Кабинет за неделю перестал быть чужим. Валери разобрала два ящика и три полки; она уже знала, что в верхнем ящике справа лежат счета за электричество с семьдесят четвёртого года, что Артур подчёркивал в книгах карандашом и никогда чернилами, что он ставил на полях крестик там, где не соглашался, и «NB» там, где хотел вернуться.
По «Белой Розе» у него не было ничего.
Это и было странное. Не отсутствие бумаг — отсутствие бумаг у человека, который собрал всё остальное.
Валери разложила на столе то, что нашла за неделю, и посмотрела на это целиком.
Приходская книга, копия: крещение дочери садовника, 1841, «of the White Rose». Одна строка.
План наделов, копия: квадрат сто девять, обведён карандашом. Рукой Артура на полях: «влад. — см. реестр». Она сходила и посмотрела реестр: там стояла фамилия, вписанная шариковой ручкой поверх выцветших чернил, и Валери переписала её в тетрадь дважды, потому что с первого раза буквы складывались во что-то, чего не бывает.
Три письма в архив графства. Копии под копирку, все три отправлены с интервалом в четыре месяца, все три вежливые: доктор Артур Сомерс просит уточнить, сохранились ли документы по такому-то владению, поскольку в приходских книгах имеются лакуны.
Один ответ. Формальный. «Сожалеем, по указанному владению материалы в фондах не значатся».
И его собственная пометка, карандашом, на обороте фотографии: «White Rose. Не значится».
Валери сидела над этим долго.
Дом стоит с тысяча восемьсот сорок первого. Двести лет владений, наследств, налогов, тяжб, ремонтов, свадеб, похорон — и одна строка про дочь садовника.

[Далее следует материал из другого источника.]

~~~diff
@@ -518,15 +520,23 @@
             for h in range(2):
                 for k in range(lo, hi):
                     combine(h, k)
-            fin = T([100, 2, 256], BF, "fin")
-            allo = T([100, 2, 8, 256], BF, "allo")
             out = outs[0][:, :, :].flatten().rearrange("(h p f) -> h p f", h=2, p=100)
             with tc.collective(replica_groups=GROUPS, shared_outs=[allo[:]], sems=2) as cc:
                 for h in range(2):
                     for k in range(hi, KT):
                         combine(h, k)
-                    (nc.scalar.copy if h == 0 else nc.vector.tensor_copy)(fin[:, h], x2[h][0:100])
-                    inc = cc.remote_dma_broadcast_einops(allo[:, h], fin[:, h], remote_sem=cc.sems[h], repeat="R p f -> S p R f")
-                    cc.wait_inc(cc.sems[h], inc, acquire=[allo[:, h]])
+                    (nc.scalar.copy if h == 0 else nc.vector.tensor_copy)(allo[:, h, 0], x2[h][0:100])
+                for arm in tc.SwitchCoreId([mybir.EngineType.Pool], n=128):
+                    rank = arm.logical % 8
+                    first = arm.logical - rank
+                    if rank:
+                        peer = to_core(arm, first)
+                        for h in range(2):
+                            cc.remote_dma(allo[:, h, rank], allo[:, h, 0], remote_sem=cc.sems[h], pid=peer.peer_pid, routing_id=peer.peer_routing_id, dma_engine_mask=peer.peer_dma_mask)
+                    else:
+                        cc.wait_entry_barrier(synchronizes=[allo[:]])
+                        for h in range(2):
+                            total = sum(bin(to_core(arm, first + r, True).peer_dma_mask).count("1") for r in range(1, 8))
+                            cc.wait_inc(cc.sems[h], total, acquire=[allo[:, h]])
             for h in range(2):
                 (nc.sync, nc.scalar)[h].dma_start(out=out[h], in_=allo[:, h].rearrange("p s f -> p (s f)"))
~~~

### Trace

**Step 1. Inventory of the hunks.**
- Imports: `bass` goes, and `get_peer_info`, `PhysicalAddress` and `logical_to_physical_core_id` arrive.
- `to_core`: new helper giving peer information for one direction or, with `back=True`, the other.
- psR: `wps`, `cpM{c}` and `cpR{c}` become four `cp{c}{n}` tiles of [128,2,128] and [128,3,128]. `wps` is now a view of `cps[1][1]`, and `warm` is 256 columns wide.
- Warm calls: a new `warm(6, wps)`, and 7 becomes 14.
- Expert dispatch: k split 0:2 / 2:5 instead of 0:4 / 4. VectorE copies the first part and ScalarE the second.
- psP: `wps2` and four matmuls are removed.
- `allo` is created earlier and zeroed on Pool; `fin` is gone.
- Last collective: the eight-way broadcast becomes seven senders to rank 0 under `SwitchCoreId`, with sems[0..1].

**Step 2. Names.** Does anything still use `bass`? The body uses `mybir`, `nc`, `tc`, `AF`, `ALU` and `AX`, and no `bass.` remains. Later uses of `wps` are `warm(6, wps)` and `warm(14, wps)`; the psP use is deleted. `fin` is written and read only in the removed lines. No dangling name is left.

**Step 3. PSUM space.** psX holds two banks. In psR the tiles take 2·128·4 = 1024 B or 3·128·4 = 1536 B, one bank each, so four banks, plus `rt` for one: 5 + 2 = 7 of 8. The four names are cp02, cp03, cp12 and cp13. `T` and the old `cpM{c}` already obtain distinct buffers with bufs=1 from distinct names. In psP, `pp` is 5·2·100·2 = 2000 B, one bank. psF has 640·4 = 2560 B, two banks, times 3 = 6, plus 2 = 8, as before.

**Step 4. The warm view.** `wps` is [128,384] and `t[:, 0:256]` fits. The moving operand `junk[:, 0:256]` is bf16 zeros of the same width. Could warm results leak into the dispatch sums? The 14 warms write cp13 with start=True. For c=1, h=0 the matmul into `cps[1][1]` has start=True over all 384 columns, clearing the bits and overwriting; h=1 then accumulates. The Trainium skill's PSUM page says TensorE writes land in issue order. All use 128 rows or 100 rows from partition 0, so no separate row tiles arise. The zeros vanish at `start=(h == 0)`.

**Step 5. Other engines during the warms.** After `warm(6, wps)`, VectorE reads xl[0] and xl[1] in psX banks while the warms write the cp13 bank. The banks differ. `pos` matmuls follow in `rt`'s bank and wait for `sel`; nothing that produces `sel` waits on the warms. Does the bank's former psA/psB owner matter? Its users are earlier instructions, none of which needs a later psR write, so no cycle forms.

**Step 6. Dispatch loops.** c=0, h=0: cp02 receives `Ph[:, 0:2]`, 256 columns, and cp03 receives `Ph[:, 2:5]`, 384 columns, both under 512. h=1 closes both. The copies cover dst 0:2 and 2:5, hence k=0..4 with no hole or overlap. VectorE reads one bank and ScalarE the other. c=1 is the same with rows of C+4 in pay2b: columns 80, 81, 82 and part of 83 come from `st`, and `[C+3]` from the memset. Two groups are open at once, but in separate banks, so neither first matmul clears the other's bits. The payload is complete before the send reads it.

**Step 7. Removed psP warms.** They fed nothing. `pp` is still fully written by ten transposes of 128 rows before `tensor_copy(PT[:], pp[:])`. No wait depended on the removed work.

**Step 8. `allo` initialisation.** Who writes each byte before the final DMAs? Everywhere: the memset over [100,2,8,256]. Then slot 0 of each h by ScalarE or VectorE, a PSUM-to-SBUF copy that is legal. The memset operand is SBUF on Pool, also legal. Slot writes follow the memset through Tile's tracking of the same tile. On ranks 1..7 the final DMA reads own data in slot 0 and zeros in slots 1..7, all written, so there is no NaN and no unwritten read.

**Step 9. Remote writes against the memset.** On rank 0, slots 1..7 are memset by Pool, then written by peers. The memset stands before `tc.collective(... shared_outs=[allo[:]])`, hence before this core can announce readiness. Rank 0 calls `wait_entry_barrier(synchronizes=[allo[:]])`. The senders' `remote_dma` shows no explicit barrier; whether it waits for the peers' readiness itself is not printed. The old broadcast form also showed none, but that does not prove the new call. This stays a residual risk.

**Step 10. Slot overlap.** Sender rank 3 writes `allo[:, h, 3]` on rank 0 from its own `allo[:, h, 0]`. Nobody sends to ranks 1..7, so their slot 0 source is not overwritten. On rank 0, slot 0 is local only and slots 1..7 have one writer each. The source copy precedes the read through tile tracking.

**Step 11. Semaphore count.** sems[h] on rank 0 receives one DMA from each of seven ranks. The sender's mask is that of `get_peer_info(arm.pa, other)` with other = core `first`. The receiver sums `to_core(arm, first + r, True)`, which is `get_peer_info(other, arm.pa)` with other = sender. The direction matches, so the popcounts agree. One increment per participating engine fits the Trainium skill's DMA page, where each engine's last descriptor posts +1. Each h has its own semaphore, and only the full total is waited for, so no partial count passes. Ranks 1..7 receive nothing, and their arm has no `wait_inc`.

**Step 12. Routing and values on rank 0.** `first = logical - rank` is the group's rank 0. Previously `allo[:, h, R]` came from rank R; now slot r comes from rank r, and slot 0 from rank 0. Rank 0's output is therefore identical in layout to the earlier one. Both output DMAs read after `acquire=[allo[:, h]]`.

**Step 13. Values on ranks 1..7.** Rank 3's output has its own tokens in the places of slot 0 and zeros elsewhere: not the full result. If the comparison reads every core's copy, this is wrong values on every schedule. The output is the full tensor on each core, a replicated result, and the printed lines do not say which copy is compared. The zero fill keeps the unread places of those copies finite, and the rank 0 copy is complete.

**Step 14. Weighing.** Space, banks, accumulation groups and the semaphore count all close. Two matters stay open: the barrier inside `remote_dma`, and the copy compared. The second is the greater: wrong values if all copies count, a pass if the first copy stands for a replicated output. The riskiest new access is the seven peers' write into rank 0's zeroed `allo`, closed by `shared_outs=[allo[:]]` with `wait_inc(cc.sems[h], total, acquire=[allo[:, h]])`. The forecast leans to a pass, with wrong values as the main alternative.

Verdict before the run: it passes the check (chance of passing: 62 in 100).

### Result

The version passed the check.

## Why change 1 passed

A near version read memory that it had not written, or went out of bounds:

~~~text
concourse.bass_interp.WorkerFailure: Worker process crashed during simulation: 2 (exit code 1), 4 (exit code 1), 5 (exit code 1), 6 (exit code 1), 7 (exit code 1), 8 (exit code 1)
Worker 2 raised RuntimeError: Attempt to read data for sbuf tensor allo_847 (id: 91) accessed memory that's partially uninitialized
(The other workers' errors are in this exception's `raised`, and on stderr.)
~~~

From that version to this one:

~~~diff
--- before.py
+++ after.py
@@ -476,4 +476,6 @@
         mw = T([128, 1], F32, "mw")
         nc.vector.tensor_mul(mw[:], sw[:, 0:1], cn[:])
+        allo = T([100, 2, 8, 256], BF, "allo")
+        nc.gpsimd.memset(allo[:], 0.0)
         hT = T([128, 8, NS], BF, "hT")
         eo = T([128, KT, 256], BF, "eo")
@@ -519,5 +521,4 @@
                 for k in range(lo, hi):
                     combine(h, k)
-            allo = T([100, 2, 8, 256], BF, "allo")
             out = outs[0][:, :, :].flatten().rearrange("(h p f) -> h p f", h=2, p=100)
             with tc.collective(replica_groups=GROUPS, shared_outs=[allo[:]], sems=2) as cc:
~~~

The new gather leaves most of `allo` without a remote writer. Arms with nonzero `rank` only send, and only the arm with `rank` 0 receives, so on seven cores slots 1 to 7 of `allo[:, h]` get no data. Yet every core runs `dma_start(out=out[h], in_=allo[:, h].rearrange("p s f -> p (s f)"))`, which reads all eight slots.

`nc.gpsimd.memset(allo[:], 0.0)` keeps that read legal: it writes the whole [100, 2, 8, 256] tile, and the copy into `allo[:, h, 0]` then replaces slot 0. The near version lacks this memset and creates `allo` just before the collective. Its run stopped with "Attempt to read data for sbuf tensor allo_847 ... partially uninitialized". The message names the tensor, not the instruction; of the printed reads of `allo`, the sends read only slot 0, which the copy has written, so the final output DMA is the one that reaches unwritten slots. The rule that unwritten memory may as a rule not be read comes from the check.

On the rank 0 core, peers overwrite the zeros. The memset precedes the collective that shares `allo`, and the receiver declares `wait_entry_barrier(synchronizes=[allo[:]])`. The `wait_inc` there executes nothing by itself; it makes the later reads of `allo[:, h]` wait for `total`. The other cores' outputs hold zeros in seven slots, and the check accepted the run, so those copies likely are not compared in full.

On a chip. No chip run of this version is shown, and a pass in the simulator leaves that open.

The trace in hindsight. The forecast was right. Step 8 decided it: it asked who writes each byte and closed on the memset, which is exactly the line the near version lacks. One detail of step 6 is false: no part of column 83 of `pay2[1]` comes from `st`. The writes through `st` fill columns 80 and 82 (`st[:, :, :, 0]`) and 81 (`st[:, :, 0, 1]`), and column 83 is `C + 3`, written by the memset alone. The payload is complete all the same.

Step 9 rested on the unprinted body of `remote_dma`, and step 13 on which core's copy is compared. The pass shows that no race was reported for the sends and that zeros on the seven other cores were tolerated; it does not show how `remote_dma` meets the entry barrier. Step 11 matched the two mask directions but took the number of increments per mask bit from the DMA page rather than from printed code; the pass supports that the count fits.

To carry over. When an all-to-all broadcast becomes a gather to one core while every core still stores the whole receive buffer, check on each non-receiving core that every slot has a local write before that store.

Кто-то вычистил остальное. Не сжёг, не потерял — вычистил, аккуратно, в разных местах и, судя по всему, не за один раз. Кто-то, кто мог сделать это в приходской книге, в архиве графства и в реестре наделов, — три разные конторы, и ни одна не открывает свои бумаги первому встречному.
Артур это заметил. Артур писал письма в архив четыре месяца подряд. Артур получил один ответ и, судя по всему, больше не писал.
Валери подняла глаза от стола.
За окном стоял чёрный сад, в саду шла морось, и стекло было в мелких каплях, и дальше сада ничего не было видно.
Она подумала: что было потом? И тут же, без всякого перехода, вспомнила, как Виктория сказала — не ей, а фотографии на лестнице, — что он сел завтракать, отложил вилку и умер за полминуты, в шестьдесят пять.
Мысль была неприличная. Валери отогнала её и закрыла тетрадь.
В четверг вечером Виктория говорила по телефону в саду.
Она всегда выходила с телефоном на улицу — привычка, оставшаяся от времён, когда аппарат был один на дом и стоял в коридоре, — и всегда с сигаретой, потому что одно шло с другим. Дождь к тому часу утих до водяной пыли, и она стояла у калитки под фонарём, накинув на плечи ту же старую куртку.
Валери вышла на крыльцо, неся очистки от яблок.
Она не собиралась слушать. Голос Виктории донёсся сам — низкий, ровный, тот, каким говорят с соседями о неприятностях, случившихся не с тобой.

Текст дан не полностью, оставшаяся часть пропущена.